Your objective: Starting with the first line of the records, write out each line exactly until you have included the line containing "pe.wait_ge(scaled_db, b + 1)".

Data supplied:
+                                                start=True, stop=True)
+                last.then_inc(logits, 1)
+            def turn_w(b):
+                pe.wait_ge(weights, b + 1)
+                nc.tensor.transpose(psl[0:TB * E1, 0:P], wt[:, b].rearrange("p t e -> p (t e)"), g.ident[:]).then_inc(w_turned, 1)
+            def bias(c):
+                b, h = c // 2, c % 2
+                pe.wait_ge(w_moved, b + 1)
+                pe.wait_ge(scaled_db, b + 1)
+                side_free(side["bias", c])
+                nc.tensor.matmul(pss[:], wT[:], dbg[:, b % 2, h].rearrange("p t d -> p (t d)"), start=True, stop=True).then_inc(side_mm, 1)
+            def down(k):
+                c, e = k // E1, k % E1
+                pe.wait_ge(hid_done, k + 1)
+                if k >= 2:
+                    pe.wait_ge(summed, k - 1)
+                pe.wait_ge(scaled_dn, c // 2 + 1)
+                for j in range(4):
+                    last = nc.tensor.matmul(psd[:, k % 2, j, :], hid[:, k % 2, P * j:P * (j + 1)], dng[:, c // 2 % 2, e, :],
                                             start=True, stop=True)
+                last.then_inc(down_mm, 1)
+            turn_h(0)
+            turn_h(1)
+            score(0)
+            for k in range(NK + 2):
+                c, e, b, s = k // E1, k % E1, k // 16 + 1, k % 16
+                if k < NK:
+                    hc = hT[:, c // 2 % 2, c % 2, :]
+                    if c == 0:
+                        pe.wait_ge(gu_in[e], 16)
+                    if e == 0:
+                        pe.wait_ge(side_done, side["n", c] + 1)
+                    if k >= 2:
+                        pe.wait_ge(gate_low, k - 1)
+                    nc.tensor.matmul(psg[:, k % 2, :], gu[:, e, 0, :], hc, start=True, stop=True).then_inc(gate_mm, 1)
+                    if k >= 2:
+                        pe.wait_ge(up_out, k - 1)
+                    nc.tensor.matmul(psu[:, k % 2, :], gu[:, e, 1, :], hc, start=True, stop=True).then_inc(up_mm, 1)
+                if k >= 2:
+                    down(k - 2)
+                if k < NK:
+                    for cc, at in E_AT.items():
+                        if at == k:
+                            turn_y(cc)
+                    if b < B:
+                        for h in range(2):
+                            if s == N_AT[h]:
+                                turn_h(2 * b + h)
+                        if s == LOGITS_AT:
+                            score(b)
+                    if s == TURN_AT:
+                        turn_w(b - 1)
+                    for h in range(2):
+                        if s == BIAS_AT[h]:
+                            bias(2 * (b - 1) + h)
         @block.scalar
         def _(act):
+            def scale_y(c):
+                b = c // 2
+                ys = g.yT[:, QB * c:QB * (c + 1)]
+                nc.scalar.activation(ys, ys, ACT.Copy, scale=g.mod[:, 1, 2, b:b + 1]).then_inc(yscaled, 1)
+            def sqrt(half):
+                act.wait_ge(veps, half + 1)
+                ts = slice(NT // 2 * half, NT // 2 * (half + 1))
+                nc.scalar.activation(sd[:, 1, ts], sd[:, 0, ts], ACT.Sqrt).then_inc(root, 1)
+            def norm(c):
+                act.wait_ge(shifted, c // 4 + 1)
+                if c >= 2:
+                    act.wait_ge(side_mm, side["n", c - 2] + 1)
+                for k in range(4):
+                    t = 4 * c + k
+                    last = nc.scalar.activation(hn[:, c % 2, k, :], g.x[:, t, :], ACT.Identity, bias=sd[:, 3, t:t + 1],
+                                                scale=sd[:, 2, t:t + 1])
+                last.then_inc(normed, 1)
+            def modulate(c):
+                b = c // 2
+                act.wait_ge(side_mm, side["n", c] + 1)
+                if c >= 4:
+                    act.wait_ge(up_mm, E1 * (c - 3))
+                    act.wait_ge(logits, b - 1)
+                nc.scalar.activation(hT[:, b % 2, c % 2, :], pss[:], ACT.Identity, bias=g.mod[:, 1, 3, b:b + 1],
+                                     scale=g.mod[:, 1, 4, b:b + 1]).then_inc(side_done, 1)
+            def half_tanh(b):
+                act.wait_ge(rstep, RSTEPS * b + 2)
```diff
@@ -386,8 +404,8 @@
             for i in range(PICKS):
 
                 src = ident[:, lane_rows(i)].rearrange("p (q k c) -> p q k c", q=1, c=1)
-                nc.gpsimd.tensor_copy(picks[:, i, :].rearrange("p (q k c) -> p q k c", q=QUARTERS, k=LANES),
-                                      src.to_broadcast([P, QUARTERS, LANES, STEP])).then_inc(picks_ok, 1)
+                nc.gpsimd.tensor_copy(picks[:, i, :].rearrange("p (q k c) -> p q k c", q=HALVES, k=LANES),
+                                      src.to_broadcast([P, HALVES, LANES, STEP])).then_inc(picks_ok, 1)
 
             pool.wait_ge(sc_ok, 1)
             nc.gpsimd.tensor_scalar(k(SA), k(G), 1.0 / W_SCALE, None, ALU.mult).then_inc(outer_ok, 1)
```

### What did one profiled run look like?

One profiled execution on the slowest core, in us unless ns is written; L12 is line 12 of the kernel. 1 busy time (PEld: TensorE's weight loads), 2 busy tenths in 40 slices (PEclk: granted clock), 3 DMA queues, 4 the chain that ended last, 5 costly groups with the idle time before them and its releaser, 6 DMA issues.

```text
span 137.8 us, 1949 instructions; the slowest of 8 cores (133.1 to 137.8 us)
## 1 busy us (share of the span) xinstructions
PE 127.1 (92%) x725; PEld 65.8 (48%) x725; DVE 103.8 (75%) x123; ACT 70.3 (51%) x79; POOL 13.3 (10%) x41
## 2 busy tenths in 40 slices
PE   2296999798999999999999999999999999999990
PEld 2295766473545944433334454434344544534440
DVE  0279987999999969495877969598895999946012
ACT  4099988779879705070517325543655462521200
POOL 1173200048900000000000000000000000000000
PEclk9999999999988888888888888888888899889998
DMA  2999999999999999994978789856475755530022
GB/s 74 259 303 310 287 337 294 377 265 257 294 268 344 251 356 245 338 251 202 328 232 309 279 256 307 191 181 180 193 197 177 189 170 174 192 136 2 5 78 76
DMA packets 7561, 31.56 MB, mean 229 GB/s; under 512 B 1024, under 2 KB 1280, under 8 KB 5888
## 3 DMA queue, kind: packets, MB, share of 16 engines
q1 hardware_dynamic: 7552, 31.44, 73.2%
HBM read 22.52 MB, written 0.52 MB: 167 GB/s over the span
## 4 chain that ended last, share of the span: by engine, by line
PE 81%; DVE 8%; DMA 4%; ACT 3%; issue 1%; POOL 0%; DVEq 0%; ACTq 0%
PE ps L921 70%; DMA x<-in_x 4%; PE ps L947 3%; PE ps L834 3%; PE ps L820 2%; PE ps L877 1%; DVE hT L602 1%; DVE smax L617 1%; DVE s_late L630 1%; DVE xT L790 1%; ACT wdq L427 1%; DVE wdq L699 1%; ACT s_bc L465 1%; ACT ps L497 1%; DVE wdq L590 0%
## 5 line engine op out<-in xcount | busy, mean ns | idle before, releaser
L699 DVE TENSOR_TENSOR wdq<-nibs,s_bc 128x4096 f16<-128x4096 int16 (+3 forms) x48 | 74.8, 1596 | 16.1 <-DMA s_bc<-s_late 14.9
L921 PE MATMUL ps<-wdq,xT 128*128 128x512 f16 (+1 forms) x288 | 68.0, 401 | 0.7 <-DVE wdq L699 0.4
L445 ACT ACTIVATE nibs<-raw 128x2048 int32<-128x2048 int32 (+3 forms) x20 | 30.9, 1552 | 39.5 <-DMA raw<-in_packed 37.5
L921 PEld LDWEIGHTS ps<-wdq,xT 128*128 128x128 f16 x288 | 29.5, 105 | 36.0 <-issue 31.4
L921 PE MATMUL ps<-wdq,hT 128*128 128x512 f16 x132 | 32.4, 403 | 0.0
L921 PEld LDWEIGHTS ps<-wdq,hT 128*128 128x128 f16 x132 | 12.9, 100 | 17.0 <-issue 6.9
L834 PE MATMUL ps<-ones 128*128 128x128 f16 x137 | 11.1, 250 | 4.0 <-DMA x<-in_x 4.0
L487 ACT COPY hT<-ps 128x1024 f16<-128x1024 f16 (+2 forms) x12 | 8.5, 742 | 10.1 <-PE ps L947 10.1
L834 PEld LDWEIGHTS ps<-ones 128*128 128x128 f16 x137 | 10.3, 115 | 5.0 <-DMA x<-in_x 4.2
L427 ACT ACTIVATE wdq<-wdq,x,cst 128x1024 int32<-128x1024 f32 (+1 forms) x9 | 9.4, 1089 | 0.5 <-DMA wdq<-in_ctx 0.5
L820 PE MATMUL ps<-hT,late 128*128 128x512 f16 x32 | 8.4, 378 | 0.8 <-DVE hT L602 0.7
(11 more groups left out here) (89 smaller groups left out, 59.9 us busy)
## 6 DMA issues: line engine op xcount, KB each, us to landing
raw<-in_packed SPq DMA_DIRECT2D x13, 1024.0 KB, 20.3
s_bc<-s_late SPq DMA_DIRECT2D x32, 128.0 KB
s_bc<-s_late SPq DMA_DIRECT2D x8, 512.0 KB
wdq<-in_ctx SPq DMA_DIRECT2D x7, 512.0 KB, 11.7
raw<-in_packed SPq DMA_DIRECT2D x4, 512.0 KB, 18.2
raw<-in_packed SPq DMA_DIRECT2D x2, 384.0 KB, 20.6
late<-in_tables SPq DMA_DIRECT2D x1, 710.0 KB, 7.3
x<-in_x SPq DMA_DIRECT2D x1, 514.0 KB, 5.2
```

Task solution:
+                                                start=True, stop=True)
+                last.then_inc(logits, 1)
+            def turn_w(b):
+                pe.wait_ge(weights, b + 1)
+                nc.tensor.transpose(psl[0:TB * E1, 0:P], wt[:, b].rearrange("p t e -> p (t e)"), g.ident[:]).then_inc(w_turned, 1)
+            def bias(c):
+                b, h = c // 2, c % 2
+                pe.wait_ge(w_moved, b + 1)
+                pe.wait_ge(scaled_db, b + 1)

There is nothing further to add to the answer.